GROBOGAN — Menjelang panen, ratusan warga Desa Sugihmanik, Kecamatan Tanggungharjo, Kabupaten Grobogan, Jawa Tengah menggelar doa bersama di pematang sawah desa setempat, pada Jumat (11 Juli 2025).
Ketua Kelompok Tani (Poktan) Dusun Sendangsari Desa Sugihmanik, Budi Prayitno menjelaskan, doa bersama digelar dengan tujuan meminta kepada Allah SWT agar menjauhkan bencana tikus menjelang panen di desa setempat. Warga mulai dari kalangan muda hingga tua ikut serta dalam kegiatan tersebut.
”Kami berdoa supaya panen yang akan tiba kurang dari sebulan ini berjalan lancar sesuai harapan, melimpah, tidak ada bencana alam maupun hama tikus,” ujarnya.
Selain itu, Budi menambahkan, pihaknya juga berharap supaya kelestarian burung hantu terjaga. Sebab, kehadirannya terbukti bisa mengurangi populasi hama tikus yang selama ini menyerang tanaman padi maupun jagung.
”Alhamdulillah, dengan adanya burung hantu, hama tikus dapat terkendali. Di sini kami berdoa bersama dan juga berkomitmen melestarikan habitat burung hantu,” imbuhnya.
Lebih lanjut, Budi mengungkapkan, pada tahun 2019 hingga 2021 lalu, para petani desa setempat sempat gagal panen akibat tikus.
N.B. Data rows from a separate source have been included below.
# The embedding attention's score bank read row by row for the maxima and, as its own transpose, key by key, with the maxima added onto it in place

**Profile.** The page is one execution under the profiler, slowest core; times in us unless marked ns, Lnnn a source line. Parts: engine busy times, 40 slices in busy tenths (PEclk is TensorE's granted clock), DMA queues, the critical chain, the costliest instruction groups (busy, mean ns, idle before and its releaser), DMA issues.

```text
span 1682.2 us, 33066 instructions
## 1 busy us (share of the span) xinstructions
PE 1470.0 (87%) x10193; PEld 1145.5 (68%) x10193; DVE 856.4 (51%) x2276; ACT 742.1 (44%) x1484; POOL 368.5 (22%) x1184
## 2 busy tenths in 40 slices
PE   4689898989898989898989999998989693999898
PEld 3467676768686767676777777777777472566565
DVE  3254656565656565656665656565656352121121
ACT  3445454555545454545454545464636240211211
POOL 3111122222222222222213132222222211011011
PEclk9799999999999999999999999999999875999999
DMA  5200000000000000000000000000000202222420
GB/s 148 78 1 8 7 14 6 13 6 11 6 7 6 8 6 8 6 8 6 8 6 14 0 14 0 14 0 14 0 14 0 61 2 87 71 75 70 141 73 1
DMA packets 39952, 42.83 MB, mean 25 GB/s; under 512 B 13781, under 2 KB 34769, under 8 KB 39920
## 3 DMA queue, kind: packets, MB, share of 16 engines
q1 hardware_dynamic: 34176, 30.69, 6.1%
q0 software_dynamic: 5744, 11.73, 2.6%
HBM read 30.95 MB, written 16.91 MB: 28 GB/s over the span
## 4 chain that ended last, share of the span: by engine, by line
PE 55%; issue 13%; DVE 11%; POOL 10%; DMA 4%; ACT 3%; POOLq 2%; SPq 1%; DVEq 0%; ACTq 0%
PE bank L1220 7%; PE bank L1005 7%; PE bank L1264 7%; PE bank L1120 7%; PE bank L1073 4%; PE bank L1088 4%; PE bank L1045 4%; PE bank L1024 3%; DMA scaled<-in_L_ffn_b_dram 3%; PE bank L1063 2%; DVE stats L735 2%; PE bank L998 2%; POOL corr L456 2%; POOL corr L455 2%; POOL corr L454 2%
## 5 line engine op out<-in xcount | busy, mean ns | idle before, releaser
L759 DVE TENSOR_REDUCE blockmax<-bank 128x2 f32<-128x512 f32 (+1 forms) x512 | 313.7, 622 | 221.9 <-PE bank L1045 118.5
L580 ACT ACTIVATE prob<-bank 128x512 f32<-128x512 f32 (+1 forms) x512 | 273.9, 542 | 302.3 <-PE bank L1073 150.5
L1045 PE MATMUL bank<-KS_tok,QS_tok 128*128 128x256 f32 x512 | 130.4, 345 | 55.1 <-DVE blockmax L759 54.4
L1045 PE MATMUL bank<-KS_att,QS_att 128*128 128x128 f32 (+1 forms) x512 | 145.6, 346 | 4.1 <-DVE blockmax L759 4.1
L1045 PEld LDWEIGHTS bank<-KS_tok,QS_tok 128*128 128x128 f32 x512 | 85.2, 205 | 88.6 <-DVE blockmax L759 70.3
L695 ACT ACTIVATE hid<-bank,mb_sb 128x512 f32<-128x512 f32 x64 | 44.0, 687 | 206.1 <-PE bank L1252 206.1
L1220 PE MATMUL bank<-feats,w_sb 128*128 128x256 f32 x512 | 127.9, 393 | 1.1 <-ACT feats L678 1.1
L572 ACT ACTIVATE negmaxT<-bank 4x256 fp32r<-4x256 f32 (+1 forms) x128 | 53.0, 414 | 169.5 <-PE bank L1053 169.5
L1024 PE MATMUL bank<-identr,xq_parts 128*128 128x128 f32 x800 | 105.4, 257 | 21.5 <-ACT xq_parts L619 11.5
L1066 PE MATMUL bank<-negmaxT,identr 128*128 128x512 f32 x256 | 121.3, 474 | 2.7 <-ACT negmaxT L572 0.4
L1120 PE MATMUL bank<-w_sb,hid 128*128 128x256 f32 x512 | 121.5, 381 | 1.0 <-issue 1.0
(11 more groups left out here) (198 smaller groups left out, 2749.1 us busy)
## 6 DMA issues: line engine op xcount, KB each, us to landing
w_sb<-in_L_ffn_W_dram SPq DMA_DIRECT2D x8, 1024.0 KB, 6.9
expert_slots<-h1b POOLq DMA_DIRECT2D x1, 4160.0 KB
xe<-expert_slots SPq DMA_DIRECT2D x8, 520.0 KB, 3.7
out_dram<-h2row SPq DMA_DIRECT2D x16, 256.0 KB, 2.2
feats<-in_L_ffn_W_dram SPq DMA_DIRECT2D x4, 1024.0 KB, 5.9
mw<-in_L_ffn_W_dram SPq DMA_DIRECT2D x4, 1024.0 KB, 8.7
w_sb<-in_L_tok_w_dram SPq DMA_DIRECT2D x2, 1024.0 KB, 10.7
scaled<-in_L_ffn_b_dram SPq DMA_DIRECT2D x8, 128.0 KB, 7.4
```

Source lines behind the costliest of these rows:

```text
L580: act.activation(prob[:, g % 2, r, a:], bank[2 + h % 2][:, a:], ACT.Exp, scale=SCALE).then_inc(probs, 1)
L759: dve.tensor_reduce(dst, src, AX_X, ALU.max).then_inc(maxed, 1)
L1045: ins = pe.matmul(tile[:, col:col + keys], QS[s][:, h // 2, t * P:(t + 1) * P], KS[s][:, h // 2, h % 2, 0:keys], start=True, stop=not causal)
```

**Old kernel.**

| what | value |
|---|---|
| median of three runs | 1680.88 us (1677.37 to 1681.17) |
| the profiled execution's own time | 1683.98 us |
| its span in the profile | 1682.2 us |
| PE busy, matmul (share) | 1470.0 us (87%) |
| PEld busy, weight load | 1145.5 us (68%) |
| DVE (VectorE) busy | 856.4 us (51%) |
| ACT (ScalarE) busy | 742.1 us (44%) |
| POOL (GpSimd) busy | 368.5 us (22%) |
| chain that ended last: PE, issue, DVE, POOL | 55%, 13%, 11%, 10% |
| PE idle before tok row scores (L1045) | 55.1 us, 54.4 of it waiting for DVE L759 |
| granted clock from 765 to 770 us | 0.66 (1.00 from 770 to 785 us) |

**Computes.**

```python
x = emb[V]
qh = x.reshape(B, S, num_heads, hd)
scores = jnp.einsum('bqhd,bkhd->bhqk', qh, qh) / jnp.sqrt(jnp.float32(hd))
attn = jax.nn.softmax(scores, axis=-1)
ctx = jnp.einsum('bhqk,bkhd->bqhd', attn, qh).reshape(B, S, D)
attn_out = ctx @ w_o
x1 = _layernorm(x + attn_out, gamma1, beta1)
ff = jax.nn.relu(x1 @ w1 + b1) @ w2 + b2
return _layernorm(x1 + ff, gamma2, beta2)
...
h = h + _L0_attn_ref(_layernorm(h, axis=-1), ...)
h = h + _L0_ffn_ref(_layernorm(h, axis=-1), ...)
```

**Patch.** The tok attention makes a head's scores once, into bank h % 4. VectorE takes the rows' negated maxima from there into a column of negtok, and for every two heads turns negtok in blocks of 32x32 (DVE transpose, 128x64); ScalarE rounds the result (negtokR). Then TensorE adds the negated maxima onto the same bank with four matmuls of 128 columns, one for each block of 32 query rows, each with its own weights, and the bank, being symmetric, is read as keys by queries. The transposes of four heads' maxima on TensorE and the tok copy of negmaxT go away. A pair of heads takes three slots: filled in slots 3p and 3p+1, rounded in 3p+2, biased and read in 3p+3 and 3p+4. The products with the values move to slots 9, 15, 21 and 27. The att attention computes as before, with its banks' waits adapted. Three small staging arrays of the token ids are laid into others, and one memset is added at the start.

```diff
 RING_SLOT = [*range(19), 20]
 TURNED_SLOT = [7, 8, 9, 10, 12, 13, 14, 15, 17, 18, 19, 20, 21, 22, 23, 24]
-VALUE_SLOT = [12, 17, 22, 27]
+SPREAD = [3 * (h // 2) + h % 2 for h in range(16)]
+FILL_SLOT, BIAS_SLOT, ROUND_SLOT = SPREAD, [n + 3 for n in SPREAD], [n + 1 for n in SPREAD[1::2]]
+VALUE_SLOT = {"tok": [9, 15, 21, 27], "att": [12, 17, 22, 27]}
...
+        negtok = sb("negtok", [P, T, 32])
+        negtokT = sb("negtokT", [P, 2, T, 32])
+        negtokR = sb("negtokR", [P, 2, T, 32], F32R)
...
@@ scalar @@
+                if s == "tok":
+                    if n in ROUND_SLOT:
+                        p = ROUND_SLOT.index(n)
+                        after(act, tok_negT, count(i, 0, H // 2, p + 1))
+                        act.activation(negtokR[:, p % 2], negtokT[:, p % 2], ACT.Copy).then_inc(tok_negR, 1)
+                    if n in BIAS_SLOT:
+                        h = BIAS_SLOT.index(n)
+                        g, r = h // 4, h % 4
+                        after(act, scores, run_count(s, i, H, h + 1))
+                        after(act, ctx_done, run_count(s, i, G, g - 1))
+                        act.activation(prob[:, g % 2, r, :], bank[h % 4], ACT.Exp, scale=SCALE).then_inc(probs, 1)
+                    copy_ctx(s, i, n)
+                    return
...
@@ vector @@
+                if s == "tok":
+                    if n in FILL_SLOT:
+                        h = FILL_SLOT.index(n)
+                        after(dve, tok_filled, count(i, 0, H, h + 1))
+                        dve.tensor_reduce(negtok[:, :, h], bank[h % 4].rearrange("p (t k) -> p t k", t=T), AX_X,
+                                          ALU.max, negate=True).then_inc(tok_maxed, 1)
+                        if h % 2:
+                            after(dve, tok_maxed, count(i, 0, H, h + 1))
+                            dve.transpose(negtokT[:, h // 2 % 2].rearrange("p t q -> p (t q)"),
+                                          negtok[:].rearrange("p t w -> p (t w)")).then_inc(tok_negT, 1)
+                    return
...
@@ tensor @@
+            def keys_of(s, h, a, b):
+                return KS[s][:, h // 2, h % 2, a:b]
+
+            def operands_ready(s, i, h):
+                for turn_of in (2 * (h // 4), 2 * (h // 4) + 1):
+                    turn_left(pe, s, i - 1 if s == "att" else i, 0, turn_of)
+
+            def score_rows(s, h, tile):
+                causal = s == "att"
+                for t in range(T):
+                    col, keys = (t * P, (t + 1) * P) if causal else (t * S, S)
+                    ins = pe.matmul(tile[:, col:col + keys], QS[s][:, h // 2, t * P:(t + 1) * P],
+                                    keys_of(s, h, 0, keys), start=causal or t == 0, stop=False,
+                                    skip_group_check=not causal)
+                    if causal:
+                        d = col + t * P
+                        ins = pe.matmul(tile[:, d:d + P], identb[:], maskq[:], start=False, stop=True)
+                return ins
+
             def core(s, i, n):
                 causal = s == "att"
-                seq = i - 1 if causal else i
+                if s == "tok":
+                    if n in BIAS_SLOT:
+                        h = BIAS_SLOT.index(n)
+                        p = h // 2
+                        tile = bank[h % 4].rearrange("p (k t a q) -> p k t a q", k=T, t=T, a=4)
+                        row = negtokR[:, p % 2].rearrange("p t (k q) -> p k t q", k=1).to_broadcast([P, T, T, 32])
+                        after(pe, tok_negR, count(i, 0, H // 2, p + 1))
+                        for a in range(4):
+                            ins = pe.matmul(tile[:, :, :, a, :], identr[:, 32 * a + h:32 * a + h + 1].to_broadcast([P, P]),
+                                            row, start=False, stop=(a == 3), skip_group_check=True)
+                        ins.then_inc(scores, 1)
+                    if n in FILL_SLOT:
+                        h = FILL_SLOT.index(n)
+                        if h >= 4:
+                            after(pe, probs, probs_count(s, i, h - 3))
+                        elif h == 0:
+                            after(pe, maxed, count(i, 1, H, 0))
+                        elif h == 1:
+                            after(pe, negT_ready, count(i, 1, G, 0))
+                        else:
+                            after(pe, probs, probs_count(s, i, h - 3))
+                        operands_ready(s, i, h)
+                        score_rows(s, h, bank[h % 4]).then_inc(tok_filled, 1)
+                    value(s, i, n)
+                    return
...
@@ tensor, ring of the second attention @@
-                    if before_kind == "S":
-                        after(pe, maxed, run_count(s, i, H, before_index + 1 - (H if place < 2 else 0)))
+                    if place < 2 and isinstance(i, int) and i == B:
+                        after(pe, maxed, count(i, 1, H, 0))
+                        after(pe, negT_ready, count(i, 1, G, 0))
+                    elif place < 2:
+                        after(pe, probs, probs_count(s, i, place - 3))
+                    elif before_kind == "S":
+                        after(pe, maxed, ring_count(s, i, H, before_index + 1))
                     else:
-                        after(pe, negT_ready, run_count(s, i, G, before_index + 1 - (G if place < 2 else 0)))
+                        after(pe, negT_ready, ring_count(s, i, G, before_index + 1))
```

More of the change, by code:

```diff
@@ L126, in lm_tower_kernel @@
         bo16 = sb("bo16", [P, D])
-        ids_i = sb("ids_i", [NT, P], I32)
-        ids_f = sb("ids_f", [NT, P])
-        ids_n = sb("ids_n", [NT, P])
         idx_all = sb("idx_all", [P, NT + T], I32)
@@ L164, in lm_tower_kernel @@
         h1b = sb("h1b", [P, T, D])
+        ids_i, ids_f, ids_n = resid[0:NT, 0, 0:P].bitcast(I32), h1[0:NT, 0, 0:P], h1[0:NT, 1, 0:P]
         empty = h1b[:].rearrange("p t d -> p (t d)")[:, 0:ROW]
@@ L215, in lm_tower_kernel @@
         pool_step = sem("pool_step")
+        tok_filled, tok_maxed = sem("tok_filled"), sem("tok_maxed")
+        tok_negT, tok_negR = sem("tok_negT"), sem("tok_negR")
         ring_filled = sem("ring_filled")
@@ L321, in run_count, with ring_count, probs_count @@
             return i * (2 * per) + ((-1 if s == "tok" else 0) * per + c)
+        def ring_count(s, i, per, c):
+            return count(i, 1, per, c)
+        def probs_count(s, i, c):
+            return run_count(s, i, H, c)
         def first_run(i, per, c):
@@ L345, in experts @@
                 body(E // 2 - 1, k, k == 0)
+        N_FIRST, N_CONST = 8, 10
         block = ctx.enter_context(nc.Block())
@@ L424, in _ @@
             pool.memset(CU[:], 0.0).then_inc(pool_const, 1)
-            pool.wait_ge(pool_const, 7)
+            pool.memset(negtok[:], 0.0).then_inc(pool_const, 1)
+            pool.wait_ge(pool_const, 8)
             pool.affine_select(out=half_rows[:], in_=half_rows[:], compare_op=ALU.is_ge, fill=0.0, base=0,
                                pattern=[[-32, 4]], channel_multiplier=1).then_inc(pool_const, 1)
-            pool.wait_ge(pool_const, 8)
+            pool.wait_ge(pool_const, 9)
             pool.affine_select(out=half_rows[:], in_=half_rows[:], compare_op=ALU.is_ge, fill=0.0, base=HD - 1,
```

Warga pun tidak ingin momen itu terulang kembali. Kini, kondisi tanaman cukup baik, ia berharap hingga tiba panen bisa terus baik.
Anggota Komisi C DPRD Grobogan Triana Handayani yang ikut hadir dalam gelaran doa bersama itu mengatakan, seluruh langkah telah ditempuh untuk menghadapi hama tikus. Mulai dari melalui gropyokan, melestarikan burung hantu, hingga doa bersama.
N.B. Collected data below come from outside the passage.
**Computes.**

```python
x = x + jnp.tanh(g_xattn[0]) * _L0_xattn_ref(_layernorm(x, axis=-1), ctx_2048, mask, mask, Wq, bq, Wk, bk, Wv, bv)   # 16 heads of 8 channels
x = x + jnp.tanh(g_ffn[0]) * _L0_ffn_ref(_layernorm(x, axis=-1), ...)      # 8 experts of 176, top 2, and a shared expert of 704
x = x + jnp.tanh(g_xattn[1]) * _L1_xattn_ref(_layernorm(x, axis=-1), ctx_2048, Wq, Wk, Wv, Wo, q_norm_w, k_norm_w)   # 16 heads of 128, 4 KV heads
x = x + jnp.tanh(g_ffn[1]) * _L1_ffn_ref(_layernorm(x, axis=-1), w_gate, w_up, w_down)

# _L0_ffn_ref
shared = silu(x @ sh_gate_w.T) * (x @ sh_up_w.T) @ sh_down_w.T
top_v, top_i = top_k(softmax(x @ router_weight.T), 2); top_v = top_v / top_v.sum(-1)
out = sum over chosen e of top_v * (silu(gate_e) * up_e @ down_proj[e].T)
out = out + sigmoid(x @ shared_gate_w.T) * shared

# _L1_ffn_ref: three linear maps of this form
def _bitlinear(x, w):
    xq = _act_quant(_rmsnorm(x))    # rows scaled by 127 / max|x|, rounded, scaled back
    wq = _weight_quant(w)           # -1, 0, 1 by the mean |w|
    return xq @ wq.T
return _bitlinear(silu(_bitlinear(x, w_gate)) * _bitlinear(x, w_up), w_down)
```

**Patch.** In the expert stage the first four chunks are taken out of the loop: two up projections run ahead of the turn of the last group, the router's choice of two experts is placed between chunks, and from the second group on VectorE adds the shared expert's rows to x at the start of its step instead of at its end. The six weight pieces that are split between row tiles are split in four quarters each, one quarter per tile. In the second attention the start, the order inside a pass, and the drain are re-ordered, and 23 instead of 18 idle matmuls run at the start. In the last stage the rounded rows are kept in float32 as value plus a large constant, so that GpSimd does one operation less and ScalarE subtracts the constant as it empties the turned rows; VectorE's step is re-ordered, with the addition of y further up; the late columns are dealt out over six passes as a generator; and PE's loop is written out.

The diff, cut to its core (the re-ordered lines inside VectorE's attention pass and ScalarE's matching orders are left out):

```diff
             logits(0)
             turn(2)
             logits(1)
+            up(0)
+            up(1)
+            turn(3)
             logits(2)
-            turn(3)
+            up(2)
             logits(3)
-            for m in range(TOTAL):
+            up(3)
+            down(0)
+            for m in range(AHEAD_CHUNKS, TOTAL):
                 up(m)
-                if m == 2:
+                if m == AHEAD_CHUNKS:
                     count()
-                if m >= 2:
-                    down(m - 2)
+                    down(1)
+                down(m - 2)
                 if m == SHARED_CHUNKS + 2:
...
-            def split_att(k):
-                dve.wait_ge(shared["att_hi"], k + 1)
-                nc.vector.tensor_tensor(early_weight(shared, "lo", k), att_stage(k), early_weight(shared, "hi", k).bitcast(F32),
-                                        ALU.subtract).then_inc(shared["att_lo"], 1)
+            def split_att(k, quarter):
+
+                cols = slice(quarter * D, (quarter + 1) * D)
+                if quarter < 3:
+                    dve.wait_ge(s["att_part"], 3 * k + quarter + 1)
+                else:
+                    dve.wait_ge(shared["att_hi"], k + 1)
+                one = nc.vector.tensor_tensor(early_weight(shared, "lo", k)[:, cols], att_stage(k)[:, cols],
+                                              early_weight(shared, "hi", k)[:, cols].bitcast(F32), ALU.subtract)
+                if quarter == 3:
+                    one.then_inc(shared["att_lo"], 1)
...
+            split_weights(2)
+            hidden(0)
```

”Doa bersama penting dilaksanakan. Selain bersungguh-sungguh berdoa kepada Allah, juga dapat lebih memupuk kebersamaan di antara para petani,” tegasnya.
Triana menyampaikan, ada lebih dari lima burung hantu di lahan pertanian Desa Sugihmanik. Keberadaannya sangat penting untuk membantu menahan populasi hama tikus.
”Itu sangat membantu petani. InsyaAllah panen nanti berlimpah,” pungksnya.